Given a LyraEncoder, any audio stream can be compressed using the Encode
method. The provided span of int16-formatted samples is assumed to contain 20ms
of data at the sample rate chosen at Create time. As long as this condition is
met the Encode method returns the encoded packet as a vector of bytes that is
ready to be stored or transmitted over the network.

The bitrate can be dynamically modified using the set_bitrate setter. It
returns true if the desired bitrate is supported and correctly set.

The rest of the LyraEncoder methods are just getters for the different
predetermined parameters.

On the receiving end, LyraDecoder can be used to decode the encoded packet
using the following interface:

class LyraDecoder : public LyraDecoderInterface {
 public:
  static std::unique_ptr<LyraDecoder> Create(
      int sample_rate_hz, int num_channels,
      const ghc::filesystem::path& model_path);

  bool SetEncodedPacket(absl::Span<const uint8_t> encoded) override;

  std::optional<std::vector<int16_t>> DecodeSamples(int num_samples) override;

  int sample_rate_hz() const override;

  int num_channels() const override;

  int frame_rate() const override;

  bool is_comfort_noise() const override;
};

Once again, the static Create method instantiates a LyraDecoder with the
desired sample rate in Hertz and number of channels, as long as those parameters
are supported. Else it returns a nullptr. These parameters don’t need to be
the same as the ones in LyraEncoder. And once again, the Create method also
needs to know where the model weights are stored. It also checks that these
weights exist and are compatible with the current Lyra version.

Given a LyraDecoder, any packet can be decoded by first feeding it into
SetEncodedPacket, which returns true if the provided span of bytes is a valid
Lyra-encoded packet.

Then the int16-formatted samples can be obtained by calling DecodeSamples. If
there isn’t a packet available, but samples still need to be generated, the
decoder might switch to a comfort noise generation mode, which can be checked
using is_comfort_noise.

The rest of the LyraDecoder methods are just getters for the different
predetermined parameters.

For an example on how to use LyraEncoder and LyraDecoder to encode and
decode a stream of audio, please refer to the
integration test.

License

Use of this source code is governed by a Apache v2.0 license that can be found
in the LICENSE file.

Papers

  1. Kleijn, W. B., Lim, F. S., Luebs, A., Skoglund, J., Stimberg, F., Wang, Q.,
    & Walters, T. C. (2018, April).
    Wavenet based low rate speech coding. In
    2018 IEEE international conference on acoustics, speech and signal
    processing (ICASSP) (pp. 676-680). IEEE.
  2. Denton, T., Luebs, A., Chinen, M., Lim, F. S., Storus, A., Yeh, H., Kleijn,
    W. B., & Skoglund, J. (2020, November).
    Handling Background Noise in Neural Speech Generation.
    In 2020 54th Asilomar Conference on Signals, Systems, and Computers (pp.
    667-671).
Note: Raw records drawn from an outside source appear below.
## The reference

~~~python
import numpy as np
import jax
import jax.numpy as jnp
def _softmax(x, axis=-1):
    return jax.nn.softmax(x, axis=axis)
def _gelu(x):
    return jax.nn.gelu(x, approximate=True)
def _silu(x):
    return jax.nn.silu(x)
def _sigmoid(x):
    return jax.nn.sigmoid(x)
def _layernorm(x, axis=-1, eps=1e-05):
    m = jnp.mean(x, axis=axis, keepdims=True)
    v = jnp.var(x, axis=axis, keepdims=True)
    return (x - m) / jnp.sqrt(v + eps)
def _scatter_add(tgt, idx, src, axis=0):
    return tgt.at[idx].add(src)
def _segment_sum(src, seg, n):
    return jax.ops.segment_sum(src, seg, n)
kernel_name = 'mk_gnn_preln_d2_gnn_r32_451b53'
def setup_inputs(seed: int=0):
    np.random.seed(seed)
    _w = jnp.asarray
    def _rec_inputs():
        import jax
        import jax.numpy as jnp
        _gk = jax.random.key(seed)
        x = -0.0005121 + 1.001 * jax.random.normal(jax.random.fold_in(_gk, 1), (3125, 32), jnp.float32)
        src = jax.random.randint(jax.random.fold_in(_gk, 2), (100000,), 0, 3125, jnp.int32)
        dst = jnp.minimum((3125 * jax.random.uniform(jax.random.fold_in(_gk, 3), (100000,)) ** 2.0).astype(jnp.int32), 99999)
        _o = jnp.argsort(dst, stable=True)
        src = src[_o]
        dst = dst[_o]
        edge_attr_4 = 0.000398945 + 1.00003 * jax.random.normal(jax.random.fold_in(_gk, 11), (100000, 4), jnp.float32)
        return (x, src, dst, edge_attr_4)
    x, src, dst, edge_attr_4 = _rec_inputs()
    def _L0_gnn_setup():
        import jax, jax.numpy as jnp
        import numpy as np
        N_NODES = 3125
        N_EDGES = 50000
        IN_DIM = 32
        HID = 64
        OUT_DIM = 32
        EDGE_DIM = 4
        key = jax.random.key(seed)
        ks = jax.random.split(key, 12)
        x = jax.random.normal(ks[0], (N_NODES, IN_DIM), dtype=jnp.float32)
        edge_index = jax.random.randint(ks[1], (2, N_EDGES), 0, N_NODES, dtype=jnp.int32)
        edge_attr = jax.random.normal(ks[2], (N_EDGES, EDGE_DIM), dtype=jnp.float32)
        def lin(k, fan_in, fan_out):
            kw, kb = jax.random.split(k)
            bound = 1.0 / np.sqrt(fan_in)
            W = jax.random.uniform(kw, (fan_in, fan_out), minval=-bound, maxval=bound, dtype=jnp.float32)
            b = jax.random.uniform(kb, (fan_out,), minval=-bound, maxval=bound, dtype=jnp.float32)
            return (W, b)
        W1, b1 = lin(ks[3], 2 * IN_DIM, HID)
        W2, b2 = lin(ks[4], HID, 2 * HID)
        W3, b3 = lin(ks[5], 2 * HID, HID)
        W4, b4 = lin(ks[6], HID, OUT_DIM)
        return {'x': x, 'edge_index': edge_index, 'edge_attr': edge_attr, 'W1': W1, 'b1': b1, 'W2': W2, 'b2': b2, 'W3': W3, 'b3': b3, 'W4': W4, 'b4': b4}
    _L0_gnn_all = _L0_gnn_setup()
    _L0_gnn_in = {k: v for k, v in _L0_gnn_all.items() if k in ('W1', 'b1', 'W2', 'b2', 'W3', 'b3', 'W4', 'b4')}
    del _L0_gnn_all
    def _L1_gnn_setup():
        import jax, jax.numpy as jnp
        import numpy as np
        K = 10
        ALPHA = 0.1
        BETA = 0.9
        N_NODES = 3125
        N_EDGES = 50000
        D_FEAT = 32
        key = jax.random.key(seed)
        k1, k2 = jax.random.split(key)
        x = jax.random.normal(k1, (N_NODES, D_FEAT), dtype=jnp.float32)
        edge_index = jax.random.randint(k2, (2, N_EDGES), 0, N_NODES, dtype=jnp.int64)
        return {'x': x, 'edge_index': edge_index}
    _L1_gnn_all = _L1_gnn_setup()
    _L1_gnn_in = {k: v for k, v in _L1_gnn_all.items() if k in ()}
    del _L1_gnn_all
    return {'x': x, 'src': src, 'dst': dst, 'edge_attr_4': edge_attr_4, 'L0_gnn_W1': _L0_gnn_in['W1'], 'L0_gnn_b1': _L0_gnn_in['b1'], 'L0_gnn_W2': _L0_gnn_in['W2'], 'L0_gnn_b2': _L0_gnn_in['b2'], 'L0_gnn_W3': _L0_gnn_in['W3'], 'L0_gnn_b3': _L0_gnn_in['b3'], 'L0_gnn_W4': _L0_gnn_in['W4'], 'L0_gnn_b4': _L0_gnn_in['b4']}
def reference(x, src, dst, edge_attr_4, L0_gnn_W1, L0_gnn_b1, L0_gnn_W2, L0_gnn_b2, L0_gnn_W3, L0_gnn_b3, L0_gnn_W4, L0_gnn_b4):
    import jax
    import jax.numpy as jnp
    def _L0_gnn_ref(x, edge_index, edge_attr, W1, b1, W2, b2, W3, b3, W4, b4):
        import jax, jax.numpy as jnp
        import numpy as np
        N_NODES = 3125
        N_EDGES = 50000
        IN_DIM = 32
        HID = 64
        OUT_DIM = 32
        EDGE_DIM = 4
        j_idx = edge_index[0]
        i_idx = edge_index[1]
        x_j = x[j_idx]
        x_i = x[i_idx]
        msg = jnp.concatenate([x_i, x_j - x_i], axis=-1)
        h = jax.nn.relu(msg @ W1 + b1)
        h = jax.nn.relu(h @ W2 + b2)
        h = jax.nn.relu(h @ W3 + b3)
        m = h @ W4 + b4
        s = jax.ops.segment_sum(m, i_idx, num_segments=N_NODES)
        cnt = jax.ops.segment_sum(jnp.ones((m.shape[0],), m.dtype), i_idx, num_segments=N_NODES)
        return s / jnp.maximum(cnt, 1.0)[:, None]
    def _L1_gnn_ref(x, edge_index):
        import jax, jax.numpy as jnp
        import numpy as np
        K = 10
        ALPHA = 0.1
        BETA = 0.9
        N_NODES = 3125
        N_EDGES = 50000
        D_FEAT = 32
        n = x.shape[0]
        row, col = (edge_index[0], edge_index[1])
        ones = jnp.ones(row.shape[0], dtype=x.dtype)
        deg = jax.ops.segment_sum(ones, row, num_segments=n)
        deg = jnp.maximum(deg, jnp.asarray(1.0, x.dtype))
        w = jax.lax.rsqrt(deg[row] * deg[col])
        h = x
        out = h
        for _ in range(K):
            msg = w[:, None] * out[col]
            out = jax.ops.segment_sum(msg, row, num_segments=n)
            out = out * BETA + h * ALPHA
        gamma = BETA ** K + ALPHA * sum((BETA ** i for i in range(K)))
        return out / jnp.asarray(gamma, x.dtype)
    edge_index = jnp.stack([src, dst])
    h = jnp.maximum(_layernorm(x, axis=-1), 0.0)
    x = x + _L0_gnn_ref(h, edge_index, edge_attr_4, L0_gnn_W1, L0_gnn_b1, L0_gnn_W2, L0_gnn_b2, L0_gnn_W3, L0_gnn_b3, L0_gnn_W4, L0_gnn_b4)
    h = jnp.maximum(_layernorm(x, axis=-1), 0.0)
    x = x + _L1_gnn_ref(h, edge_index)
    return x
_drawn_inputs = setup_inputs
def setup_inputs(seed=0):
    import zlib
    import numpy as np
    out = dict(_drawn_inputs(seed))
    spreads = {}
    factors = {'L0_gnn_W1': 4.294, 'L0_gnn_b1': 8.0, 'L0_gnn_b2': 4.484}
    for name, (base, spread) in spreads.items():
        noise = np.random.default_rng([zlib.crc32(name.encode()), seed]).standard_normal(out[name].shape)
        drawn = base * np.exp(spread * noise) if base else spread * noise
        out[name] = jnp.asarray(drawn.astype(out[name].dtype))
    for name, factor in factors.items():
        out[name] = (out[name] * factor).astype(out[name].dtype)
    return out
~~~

IEEE.
  3. Kleijn, W. B., Storus, A., Chinen, M., Denton, T., Lim, F. S., Luebs, A.,
    Skoglund, J., & Yeh, H. (2021, June).
    Generative speech coding with predictive variance regularization.
    In ICASSP 2021-2021 IEEE International Conference on Acoustics, Speech and
    Signal Processing (ICASSP) (pp. 6478-6482). IEEE.
  4. Zeghidour, N., Luebs, A., Omran, A., Skoglund, J., & Tagliasacchi, M.
    (2021).
    SoundStream: An end-to-end neural audio codec.
    IEEE/ACM Transactions on Audio, Speech, and Language Processing.